Monday, May 26, 2025
A Talent for Killing
A Talent for Killing, published in 2019, is a bit disjointed because it's really two books in one, combined and edited by Lee Goldberg decades later from the original manuscripts. The first story, originally published as Deadman's Game in 1976, tells the origin of John Kane, how he became an assassin for the CIA, had his memory wiped out by a suicide bombing in Vietnam, then was given a new identity and placed under surveillance by the Agency to ensure that no inconvenient memories come back to him. Though he has no memory of his assassin past, Kane naturally gravitates toward the same line of work and soon becomes a freelance hitman. The main plot involves Kane taking a contract to whack the killer of a rich man's son, which requires him to infiltrate the local mob and gain their confidence, while avoiding getting taken out by a renegade faction of his own Agency that has decided he is too much of a liability.

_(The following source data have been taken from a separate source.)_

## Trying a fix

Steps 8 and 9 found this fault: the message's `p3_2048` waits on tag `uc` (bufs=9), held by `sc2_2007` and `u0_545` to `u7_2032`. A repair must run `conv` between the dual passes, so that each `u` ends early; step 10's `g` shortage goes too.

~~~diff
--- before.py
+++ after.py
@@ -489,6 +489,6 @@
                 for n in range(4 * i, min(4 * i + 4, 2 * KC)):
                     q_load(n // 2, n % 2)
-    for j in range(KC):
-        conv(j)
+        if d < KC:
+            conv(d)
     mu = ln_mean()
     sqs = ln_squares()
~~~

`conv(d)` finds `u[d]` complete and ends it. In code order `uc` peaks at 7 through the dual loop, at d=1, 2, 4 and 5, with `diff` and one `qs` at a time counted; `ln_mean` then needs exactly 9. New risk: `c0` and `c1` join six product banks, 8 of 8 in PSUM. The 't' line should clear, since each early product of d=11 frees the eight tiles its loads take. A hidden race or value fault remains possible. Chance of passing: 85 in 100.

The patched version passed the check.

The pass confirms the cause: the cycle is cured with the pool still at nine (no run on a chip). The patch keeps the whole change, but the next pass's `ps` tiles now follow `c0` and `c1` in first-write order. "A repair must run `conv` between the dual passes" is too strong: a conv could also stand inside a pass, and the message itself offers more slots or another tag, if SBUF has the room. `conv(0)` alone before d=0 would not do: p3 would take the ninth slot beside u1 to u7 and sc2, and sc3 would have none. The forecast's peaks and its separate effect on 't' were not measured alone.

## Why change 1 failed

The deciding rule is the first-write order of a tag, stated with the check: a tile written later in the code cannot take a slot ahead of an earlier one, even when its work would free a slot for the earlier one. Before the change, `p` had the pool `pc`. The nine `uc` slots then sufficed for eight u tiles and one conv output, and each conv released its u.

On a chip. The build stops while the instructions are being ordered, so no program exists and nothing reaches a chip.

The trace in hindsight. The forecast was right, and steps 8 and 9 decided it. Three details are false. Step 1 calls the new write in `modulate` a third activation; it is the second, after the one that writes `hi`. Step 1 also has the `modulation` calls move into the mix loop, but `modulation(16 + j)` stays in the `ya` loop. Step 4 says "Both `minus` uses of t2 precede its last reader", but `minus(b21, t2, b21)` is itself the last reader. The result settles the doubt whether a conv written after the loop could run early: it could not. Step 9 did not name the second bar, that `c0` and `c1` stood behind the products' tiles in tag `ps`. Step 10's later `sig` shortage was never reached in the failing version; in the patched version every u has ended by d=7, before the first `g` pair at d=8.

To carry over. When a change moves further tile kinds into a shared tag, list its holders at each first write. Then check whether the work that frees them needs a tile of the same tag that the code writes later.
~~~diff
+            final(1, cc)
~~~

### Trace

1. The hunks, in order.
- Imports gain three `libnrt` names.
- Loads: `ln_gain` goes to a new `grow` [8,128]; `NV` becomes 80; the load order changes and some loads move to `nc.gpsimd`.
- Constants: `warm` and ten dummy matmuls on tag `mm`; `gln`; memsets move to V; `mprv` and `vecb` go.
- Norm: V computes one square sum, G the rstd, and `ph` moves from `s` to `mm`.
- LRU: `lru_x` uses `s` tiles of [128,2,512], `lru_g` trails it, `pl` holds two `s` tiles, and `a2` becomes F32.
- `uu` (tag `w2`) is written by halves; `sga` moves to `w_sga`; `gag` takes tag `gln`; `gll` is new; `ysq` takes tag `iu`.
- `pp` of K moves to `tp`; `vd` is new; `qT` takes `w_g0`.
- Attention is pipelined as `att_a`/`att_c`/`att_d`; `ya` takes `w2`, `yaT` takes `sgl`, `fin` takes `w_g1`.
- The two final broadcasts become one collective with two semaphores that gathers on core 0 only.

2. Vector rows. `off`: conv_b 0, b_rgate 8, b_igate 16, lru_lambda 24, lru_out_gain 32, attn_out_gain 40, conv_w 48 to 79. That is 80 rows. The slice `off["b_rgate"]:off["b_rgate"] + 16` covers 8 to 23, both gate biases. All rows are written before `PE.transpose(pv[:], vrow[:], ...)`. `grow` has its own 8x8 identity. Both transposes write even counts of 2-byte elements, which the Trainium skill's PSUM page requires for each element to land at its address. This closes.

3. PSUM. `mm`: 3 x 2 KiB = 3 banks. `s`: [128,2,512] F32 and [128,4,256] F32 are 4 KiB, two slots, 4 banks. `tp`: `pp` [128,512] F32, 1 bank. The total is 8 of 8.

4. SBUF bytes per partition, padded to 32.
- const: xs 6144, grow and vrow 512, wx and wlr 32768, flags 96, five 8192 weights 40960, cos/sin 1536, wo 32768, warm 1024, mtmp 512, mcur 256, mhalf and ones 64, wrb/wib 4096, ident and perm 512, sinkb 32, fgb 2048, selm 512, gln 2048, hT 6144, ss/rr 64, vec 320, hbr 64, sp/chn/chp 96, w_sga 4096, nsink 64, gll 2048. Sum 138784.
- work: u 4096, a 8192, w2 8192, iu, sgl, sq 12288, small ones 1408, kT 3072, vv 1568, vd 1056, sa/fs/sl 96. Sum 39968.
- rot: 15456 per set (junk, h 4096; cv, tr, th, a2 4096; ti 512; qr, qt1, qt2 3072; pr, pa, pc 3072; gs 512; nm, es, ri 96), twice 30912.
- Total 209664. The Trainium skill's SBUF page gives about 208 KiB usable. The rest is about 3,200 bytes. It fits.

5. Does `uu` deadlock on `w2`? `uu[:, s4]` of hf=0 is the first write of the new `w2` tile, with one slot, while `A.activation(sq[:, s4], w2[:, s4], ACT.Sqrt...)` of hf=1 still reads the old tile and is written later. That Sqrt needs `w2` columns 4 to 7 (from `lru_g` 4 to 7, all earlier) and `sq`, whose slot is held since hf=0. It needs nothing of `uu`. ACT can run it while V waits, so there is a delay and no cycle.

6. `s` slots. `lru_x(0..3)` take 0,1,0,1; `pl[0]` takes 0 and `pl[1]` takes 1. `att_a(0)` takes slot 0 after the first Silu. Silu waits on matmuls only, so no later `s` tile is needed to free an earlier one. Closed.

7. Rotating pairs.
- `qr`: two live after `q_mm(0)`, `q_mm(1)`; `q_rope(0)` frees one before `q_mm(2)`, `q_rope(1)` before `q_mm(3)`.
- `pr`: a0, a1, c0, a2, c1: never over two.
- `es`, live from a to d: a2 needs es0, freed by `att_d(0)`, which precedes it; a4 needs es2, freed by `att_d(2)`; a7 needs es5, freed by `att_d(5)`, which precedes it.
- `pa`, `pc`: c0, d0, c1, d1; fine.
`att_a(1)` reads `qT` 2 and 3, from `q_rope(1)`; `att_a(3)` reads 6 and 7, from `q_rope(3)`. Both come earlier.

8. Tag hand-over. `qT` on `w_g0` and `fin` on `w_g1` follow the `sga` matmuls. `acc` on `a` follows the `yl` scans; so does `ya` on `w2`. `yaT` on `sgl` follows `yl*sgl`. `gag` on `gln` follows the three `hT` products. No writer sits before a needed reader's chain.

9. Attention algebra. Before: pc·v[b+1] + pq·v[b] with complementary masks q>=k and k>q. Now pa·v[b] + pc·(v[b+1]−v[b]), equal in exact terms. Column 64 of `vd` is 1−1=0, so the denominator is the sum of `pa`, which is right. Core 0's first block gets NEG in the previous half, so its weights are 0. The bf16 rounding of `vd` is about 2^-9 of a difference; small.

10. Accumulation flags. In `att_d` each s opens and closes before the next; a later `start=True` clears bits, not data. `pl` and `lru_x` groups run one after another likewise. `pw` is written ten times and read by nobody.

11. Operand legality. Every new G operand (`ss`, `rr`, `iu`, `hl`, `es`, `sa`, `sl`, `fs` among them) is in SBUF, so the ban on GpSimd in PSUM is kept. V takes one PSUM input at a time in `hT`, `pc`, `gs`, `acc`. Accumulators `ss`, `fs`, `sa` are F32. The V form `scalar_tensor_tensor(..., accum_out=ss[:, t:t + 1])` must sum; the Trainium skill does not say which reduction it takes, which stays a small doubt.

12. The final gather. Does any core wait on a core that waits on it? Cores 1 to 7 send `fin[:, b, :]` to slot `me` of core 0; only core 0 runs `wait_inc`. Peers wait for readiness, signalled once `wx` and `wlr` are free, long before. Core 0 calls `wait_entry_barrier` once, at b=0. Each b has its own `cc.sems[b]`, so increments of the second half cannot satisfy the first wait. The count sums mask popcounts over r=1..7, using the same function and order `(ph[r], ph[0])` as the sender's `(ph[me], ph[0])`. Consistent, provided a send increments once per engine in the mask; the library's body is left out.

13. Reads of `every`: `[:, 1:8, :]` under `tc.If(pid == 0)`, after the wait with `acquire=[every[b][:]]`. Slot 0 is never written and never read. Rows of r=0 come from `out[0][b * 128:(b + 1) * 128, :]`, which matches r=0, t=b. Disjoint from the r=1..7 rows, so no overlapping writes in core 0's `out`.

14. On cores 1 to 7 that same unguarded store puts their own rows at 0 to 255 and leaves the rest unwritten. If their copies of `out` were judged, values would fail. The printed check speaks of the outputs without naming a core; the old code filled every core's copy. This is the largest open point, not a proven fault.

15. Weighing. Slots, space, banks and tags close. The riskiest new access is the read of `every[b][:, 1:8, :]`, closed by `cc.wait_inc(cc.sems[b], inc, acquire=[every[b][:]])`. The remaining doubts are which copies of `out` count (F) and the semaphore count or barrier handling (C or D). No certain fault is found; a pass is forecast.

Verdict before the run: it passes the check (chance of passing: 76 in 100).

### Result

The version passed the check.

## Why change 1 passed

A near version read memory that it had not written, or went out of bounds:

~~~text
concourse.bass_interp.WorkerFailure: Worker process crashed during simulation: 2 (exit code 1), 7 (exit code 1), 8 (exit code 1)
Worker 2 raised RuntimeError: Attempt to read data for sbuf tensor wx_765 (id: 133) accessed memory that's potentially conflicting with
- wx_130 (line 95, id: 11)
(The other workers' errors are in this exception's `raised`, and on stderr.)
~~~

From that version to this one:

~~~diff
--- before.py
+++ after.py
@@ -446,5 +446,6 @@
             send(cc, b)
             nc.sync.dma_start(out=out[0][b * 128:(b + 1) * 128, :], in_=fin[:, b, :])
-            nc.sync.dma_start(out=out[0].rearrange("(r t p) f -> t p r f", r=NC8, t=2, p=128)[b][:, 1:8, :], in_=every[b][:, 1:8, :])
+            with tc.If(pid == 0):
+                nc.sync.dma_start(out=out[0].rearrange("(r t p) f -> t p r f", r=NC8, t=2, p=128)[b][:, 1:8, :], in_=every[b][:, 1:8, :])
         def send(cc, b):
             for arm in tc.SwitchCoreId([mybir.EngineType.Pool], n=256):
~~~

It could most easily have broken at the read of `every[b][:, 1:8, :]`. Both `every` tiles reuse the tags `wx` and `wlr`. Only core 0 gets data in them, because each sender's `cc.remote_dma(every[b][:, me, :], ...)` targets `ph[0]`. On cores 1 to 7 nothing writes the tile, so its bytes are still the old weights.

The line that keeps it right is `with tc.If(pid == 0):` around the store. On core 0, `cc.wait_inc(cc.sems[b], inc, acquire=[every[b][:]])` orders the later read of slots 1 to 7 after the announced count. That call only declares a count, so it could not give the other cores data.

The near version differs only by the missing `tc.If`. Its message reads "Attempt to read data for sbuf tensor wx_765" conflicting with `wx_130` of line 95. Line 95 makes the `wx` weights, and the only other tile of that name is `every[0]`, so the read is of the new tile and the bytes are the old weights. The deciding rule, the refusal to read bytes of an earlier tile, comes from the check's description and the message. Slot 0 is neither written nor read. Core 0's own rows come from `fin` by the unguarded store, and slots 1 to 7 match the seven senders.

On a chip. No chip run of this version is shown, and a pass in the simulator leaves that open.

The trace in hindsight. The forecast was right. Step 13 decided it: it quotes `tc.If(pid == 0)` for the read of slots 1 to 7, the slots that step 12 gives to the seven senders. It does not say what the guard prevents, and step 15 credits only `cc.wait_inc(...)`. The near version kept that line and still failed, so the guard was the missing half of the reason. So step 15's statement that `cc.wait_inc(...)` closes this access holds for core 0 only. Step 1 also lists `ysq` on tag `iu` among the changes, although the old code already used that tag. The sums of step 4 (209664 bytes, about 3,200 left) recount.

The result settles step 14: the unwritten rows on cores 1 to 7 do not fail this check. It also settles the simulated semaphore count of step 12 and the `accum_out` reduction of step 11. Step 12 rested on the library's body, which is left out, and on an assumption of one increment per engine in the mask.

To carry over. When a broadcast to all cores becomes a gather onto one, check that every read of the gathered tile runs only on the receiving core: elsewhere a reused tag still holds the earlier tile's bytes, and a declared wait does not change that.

The second story was much better, as Kane has to do some detective work to find out who framed a dying man ten years ago for a hideous sexual murder of a child, track him down, infiltrate the military-industrial compound where he works and bring him to justice. This story was never published; it was supposed to have been the second book in a series but it was cancelled. Which is a shame, because Kane is a great character. He has the stoic, hardman personality of Parker, the efficient hitman skills of Quarry and the amnesia and Agency/'Nam backstory of Jason Bourne. I particularly liked how the Agency surveillance angle brought a 1970s paranoia and conspiracy vibe to the stories that you don't find in more conventional crime series like Parker and Quarry.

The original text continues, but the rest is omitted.